§ **Activity**
Read the lines of the data below and retrieve those with "forms".

*** Begin section ***

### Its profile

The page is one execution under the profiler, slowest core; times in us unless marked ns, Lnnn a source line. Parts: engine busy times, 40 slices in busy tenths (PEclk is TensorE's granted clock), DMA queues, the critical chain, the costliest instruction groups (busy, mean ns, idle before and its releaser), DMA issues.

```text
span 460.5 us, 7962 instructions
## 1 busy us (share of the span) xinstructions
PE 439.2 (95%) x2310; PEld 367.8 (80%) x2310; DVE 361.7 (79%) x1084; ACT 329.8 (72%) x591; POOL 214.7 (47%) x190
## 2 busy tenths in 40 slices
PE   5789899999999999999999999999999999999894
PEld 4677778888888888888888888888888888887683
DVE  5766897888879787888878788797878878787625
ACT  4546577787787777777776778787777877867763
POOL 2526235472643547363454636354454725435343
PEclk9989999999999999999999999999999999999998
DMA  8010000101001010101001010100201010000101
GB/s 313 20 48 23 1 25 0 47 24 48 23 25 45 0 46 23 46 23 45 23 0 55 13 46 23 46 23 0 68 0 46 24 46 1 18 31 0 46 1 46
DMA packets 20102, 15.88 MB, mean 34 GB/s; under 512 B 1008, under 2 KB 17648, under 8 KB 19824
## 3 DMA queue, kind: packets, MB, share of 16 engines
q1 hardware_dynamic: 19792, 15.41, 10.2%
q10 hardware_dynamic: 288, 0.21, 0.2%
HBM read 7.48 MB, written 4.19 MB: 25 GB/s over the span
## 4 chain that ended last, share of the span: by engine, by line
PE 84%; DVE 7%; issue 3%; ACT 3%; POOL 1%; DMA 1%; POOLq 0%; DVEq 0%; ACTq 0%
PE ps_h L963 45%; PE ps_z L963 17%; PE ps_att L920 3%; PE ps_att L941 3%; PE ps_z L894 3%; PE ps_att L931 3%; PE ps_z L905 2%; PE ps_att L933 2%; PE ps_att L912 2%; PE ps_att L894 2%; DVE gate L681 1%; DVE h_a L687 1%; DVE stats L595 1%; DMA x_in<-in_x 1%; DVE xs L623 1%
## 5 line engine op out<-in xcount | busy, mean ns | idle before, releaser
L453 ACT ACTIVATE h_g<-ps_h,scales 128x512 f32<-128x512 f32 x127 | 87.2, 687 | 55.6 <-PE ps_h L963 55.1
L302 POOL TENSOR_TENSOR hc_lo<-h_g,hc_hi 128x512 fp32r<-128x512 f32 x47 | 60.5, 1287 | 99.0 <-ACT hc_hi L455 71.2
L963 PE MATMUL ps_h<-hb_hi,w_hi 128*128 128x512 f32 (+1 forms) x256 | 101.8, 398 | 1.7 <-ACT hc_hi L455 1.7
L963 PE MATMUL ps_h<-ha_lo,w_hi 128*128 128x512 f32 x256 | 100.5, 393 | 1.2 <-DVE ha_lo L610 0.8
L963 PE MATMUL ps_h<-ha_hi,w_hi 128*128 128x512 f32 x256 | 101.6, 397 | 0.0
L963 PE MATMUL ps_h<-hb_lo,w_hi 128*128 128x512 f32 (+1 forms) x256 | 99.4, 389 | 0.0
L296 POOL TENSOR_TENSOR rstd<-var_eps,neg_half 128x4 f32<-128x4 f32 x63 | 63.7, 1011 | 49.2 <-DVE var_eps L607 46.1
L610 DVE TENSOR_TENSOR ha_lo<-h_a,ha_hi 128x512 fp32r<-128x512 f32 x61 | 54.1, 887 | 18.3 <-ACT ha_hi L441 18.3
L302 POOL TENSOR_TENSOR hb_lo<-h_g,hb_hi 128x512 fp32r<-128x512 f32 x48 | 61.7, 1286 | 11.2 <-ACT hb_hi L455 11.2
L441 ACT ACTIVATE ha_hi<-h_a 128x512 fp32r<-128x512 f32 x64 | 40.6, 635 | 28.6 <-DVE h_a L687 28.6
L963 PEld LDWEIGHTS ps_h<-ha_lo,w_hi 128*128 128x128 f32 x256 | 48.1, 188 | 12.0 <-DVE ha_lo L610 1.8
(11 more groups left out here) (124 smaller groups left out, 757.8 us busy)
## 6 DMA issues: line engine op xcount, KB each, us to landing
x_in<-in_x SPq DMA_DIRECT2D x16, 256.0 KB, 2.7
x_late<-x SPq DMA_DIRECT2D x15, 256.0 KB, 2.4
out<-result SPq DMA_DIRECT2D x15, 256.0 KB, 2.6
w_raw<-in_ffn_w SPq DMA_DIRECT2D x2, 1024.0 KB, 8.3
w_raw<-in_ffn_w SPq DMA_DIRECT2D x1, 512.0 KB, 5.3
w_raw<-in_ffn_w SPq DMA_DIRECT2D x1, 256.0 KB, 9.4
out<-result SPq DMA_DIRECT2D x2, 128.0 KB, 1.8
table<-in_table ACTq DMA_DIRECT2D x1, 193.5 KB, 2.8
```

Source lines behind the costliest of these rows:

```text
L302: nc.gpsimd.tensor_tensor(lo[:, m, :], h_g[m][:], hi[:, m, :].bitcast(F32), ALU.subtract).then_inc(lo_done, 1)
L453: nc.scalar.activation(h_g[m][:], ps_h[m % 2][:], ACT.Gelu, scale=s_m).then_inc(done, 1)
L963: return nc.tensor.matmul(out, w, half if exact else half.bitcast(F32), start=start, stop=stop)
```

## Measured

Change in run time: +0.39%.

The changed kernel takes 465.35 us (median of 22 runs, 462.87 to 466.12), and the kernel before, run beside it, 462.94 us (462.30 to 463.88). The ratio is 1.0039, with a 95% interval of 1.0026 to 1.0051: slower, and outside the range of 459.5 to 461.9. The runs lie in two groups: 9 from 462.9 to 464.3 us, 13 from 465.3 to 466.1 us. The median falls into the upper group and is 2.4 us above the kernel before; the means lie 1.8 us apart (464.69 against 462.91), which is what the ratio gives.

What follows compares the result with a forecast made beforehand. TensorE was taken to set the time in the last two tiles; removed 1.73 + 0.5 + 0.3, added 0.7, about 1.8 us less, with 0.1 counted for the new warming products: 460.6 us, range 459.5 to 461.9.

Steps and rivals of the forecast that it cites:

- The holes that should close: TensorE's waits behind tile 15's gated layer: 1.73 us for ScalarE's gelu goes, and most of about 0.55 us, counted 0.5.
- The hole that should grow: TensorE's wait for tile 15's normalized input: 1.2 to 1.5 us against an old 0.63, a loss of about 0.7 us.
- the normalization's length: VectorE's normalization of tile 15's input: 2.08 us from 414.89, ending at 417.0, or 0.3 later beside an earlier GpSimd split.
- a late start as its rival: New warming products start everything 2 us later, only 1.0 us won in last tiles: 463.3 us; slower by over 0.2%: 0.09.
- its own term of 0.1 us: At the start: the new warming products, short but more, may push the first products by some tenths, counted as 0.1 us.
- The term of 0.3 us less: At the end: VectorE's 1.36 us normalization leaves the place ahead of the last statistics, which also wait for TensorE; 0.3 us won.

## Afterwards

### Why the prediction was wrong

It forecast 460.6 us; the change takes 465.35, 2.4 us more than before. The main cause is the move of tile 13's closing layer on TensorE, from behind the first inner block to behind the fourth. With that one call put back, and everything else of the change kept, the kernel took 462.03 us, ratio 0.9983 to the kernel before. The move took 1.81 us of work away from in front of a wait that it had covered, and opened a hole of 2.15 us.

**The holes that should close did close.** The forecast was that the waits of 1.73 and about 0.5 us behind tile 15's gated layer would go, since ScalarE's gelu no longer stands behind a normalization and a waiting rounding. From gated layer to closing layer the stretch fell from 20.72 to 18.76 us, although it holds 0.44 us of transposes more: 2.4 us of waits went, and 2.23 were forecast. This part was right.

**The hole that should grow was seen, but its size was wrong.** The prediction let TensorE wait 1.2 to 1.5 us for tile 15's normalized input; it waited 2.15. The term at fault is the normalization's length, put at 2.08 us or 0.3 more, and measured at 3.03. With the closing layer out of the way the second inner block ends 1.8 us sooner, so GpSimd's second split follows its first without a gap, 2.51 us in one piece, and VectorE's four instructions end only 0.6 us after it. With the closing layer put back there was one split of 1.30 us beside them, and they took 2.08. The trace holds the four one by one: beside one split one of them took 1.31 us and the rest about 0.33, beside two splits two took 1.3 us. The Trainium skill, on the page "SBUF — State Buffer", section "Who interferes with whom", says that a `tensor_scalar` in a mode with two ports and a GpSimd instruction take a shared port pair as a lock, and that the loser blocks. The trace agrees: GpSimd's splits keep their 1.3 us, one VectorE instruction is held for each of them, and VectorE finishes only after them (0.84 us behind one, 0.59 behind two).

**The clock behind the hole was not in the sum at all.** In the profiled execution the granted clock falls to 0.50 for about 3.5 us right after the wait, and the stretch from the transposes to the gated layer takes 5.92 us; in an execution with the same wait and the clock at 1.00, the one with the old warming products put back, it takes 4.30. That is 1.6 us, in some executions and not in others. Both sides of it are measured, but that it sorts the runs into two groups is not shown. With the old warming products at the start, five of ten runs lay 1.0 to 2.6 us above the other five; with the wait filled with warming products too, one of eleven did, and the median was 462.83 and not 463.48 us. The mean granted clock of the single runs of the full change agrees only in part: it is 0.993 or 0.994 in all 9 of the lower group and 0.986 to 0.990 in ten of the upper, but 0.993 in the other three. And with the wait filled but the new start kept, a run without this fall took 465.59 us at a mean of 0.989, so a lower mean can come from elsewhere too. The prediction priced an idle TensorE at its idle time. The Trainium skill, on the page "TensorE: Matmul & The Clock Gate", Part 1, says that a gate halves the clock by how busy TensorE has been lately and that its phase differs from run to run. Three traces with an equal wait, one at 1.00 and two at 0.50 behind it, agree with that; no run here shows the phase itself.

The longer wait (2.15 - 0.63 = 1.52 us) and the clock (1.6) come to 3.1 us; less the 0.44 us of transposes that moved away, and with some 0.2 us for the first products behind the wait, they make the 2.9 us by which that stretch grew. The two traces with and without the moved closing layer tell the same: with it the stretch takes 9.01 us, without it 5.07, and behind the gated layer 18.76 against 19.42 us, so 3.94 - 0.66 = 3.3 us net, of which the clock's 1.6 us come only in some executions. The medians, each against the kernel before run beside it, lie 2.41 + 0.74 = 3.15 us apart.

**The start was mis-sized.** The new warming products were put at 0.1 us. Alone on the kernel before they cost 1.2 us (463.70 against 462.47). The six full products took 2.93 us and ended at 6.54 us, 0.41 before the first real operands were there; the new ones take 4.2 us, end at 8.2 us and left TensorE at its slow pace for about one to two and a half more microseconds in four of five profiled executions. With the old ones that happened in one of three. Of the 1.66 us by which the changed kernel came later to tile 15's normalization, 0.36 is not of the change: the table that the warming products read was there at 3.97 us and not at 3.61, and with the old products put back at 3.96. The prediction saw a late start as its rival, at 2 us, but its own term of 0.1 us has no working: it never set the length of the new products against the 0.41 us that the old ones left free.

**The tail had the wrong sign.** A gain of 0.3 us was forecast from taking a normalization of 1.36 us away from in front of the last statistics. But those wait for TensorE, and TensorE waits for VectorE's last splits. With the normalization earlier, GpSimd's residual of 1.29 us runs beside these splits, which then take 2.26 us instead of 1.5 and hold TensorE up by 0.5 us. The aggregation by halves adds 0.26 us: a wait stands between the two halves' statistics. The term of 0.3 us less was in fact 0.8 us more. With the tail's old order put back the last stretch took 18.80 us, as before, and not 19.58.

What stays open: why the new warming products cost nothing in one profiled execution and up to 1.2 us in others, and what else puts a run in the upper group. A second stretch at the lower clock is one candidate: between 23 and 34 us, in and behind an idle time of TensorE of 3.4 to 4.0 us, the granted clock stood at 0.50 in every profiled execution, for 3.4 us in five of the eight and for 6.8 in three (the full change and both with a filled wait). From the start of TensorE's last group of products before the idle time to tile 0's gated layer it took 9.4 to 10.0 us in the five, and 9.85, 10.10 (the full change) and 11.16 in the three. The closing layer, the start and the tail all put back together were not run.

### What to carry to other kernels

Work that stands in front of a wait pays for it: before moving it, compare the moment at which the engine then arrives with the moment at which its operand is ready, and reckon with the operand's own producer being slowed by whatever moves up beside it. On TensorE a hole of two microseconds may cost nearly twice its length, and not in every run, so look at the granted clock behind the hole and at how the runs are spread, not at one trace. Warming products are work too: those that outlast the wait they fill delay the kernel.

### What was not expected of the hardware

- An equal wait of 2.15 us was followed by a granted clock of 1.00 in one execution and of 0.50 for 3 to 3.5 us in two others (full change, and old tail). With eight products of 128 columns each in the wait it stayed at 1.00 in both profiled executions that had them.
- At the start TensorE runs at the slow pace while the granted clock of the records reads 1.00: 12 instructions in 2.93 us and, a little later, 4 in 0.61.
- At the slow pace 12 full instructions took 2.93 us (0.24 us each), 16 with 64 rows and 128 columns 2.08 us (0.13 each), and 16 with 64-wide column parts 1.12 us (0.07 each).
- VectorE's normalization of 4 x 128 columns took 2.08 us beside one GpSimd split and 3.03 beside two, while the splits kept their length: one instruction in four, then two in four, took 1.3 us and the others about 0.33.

*** End section ***

§ **Written solution**
L963 PE MATMUL ps_h<-hb_hi,w_hi 128*128 128x512 f32 (+1 forms) x256 | 101.8, 398 | 1.7 <-ACT hc_hi L455 1.7
L963 PE MATMUL ps_h<-hb_lo,w_hi 128*128 128x512 f32 (+1 forms) x256 | 99.4, 389 | 0.0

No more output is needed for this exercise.